> _REQUIREMENT_
Begin at the line below that has "term in sum." and stop after the line that has "in its size.**". Please restate only those lines, word for word.

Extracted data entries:
_ _ _ _ _

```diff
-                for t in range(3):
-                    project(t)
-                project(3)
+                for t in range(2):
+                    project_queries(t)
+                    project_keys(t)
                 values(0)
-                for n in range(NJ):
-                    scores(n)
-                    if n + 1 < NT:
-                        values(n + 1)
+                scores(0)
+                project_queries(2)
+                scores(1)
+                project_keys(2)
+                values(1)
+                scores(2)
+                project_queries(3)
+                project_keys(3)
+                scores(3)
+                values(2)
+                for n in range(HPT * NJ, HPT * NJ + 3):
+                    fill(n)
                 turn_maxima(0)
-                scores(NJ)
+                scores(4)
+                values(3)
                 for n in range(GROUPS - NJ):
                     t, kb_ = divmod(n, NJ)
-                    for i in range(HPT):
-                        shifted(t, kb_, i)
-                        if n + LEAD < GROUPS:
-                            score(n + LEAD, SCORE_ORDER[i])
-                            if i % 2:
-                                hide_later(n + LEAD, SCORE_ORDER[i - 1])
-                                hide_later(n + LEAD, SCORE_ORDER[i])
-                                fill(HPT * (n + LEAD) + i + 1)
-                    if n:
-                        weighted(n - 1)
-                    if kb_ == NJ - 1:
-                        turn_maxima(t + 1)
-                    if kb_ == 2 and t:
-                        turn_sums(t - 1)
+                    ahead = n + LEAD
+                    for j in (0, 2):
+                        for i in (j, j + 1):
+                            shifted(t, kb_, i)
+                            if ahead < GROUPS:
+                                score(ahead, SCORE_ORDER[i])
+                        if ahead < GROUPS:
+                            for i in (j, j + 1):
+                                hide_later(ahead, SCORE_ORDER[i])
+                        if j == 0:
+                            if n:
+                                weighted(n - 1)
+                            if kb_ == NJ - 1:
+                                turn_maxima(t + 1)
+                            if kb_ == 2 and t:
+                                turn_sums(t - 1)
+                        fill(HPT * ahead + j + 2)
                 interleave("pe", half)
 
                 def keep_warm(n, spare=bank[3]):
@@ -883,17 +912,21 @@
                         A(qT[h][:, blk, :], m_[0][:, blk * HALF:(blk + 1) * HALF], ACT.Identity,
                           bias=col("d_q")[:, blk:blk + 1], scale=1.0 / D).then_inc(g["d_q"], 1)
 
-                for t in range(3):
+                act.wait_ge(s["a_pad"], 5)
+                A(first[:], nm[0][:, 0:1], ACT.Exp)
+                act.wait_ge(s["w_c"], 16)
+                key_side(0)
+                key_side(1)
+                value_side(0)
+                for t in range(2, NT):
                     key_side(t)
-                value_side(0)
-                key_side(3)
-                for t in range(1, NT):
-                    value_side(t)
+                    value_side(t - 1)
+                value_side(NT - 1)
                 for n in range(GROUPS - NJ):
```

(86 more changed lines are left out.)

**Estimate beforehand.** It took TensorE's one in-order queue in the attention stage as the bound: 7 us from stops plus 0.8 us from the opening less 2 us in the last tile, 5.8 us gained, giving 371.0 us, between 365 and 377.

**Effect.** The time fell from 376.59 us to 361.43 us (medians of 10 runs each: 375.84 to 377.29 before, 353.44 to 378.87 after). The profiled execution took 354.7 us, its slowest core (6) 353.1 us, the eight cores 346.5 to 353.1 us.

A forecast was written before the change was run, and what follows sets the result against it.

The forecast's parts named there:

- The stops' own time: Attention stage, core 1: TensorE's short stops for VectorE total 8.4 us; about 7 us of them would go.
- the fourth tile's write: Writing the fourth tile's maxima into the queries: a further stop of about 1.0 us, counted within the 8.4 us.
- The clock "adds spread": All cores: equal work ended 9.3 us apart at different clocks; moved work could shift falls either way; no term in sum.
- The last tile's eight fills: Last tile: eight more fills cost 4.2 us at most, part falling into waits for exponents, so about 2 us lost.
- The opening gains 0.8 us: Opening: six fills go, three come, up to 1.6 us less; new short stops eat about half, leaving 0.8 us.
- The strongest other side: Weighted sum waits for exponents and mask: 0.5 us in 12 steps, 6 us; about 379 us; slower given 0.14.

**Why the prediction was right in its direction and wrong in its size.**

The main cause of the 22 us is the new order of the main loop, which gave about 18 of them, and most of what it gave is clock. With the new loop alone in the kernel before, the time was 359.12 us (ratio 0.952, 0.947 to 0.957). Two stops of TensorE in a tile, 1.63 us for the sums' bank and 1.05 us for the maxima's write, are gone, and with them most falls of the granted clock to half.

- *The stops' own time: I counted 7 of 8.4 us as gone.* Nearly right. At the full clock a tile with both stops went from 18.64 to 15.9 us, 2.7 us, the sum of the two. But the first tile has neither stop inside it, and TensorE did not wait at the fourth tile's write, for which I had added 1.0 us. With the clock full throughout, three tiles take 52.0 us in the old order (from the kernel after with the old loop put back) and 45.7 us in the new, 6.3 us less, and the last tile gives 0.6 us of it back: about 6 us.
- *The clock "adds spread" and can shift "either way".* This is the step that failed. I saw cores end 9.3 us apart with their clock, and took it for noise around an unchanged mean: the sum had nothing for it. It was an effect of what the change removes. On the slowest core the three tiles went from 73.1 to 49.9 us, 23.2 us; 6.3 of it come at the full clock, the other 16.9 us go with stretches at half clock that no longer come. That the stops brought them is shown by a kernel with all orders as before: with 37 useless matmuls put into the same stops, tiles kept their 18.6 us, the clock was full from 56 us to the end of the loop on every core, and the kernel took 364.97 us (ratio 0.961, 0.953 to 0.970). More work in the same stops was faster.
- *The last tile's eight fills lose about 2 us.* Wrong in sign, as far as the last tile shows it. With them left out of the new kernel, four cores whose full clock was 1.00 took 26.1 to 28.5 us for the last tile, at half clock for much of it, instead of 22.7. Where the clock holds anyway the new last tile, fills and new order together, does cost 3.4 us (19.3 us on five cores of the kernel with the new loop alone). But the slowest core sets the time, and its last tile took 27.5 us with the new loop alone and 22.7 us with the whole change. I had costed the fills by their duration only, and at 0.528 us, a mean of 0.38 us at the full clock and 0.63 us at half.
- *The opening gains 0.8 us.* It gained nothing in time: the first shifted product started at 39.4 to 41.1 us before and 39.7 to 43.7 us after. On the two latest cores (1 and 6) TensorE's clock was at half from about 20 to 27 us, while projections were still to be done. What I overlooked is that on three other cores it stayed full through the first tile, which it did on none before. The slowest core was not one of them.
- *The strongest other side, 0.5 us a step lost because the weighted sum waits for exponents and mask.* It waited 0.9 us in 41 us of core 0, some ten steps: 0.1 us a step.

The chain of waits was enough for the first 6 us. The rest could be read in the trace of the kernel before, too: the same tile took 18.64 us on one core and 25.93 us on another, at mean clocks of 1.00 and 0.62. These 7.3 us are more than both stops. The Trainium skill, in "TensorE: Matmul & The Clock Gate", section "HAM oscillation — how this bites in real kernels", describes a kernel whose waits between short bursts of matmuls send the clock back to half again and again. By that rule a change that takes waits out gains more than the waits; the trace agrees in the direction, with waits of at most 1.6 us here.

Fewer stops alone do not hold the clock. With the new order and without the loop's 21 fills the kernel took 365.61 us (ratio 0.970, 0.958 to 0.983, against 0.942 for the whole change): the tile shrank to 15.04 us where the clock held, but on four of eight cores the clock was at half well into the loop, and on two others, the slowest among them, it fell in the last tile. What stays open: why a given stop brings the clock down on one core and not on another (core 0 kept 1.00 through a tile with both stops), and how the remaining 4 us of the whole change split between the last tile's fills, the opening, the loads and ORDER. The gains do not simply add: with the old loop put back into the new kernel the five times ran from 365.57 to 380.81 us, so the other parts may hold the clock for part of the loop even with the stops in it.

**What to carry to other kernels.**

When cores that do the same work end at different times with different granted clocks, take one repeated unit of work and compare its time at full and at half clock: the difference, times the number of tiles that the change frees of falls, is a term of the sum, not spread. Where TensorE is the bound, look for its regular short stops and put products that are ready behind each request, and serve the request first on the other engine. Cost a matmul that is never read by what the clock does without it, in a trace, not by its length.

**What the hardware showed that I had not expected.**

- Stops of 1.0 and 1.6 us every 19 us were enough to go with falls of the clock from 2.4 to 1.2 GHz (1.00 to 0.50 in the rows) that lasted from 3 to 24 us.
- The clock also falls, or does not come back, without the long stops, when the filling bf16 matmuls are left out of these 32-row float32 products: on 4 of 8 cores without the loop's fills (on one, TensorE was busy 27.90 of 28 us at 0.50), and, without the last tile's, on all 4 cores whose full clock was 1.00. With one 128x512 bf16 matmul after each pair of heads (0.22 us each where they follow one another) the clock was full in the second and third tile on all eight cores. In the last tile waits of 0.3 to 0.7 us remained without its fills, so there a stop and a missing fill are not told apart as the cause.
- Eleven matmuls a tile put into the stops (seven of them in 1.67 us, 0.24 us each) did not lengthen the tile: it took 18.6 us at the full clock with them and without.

_ _ _ _ _

> _FINISHED TASK_
- The clock "adds spread": All cores: equal work ended 9.3 us apart at different clocks; moved work could shift falls either way; no term in sum.
- The last tile's eight fills: Last tile: eight more fills cost 4.2 us at most, part falling into waits for exponents, so about 2 us lost.
- The opening gains 0.8 us: Opening: six fills go, three come, up to 1.6 us less; new short stops eat about half, leaving 0.8 us.
- The strongest other side: Weighted sum waits for exponents and mask: 0.5 us in 12 steps, 6 us; about 379 us; slower given 0.14.

**Why the prediction was right in its direction and wrong in its size.**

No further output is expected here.